Tariffs & Trade Wars
By Emmet Sullivan , Guest Blogger
Many consumers, investors, and ordinary citizens often worry when the word “tariff” is thrown around. Instantly signaling an increase in price in imported goods, the word is almost synonymous with a negative economic impact. Thinking in terms of the big picture, we need not jump to such hasty, and often misguided conclusions.
What is a Tariff?
First, it is important to understand what tariffs are, and what they hope to accomplish. A tariff is an additional tax imposed on imported goods. By imposing these taxes on imports, national governments hope to discourage large-scale outsourcing. As a result they hope to spur domestic production by driving import prices up. When the prices of imports go up, the hope is that consumers will look to domestic suppliers for goods they would normally obtain from international sellers.
The current tariff talks in the U.S. are based around metals. Specifically, President Trump wants to impose a 25% tariff on imported aluminum and steel. The levy is intended to increase demand of domestically manufactured metals by increasing the price of their international substitutes. This in turn might create a number of job opportunities in U.S. metal production related to the surge in demand.
Many worry that this tariff may result in an international trade war between the U.S. and countries like China and South Korea. There is speculation that trading partners might retaliate with similar tariffs.

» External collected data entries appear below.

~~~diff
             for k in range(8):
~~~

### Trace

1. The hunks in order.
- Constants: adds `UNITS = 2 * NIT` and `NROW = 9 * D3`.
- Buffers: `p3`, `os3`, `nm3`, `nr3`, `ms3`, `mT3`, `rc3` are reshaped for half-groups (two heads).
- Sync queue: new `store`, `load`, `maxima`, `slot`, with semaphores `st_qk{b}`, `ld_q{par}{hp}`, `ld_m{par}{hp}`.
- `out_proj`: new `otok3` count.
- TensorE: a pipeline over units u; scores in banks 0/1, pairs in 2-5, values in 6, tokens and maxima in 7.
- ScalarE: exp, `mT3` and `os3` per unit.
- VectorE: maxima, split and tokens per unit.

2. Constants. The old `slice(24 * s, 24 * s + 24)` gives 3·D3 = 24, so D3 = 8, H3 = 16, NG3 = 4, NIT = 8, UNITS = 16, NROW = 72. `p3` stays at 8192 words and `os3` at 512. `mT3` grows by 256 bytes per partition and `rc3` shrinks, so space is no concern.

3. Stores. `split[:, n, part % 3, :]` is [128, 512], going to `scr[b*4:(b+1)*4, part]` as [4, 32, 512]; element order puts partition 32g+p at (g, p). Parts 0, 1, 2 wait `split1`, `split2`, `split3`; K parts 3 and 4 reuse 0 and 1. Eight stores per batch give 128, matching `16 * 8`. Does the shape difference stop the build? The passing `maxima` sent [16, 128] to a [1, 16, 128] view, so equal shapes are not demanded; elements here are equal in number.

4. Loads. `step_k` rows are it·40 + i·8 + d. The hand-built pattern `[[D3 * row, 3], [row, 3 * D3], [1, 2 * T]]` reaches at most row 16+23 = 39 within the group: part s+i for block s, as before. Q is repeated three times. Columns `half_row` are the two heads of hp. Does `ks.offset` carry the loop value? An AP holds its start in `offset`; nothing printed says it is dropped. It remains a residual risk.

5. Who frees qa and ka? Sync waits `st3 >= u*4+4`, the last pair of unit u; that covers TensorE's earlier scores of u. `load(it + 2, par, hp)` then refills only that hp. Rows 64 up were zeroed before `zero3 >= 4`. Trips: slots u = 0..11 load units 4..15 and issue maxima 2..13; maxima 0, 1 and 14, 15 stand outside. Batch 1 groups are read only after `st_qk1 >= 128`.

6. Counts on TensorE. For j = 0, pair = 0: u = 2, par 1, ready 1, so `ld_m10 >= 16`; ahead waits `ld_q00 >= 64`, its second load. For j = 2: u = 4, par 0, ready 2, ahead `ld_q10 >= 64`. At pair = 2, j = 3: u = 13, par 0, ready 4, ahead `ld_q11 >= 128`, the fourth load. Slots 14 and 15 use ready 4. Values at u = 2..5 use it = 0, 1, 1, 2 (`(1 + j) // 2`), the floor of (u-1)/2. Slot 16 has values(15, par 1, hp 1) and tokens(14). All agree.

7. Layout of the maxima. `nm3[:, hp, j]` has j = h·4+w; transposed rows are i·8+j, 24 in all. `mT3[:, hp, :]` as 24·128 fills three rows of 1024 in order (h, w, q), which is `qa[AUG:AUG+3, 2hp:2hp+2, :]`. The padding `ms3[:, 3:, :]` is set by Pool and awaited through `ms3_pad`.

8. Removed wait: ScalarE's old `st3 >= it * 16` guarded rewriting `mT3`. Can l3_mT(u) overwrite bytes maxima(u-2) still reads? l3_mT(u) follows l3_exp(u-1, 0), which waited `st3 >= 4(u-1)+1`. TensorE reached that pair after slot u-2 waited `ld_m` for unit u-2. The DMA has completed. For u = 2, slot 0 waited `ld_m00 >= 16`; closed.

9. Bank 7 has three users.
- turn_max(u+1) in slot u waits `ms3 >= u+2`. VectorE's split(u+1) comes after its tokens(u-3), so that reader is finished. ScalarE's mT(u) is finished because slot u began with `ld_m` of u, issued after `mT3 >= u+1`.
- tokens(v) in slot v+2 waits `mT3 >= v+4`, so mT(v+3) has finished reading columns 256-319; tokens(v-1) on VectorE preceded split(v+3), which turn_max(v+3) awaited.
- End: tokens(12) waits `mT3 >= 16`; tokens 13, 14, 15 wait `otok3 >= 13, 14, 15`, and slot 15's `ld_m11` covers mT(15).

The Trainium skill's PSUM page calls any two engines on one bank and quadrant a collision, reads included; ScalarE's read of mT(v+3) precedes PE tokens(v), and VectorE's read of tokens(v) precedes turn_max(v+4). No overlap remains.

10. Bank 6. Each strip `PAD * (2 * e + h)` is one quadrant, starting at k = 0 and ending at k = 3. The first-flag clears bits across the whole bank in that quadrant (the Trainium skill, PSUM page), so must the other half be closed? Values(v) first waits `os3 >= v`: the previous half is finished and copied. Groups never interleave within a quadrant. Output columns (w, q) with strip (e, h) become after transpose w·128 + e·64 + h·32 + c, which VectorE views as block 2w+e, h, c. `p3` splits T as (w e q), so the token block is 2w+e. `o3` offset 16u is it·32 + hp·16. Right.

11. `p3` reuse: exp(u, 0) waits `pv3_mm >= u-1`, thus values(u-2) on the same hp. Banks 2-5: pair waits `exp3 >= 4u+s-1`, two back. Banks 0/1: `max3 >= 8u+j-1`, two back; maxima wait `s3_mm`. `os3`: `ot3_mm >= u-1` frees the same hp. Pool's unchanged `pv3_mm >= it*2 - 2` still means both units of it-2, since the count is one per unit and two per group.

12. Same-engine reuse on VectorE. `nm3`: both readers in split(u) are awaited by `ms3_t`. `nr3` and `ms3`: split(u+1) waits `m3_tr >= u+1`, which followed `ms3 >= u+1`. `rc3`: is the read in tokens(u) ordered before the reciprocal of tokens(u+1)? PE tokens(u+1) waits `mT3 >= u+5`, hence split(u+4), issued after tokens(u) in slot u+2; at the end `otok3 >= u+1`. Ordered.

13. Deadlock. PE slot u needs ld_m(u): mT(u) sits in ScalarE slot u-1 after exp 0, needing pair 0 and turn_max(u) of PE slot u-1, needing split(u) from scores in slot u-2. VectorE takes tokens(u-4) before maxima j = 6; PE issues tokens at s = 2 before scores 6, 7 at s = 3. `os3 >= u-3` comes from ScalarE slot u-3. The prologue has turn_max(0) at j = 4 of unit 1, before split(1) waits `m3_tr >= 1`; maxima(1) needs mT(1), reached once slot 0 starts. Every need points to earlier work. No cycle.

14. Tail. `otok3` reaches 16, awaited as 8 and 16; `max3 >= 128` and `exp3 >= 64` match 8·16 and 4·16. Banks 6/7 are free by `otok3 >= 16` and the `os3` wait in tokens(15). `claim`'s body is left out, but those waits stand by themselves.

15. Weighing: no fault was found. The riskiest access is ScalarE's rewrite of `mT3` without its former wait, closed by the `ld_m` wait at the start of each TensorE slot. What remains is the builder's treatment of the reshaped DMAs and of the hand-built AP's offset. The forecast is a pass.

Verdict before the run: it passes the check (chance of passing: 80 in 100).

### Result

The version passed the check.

Therefore, this would make it harder for U.S. producers to export their goods. However, Canada (the U.S.’s largest supplier of both aluminum and steel) and Mexico (the U.S.’s third largest trading partner) are both exempt from the tariff as part of the ongoing re-negotiation of the NAFTA agreement.
In summation, the tariff should not be an immediate cause for worry. As stated, some of the U.S.’s largest trading partners are exempt from its effects, and some speculate that it has been implemented as a negotiation tool for international agreements like NAFTA. The tariff’s long term effects remain to be seen, but we caution against fear of an economically-harmful trade war at present.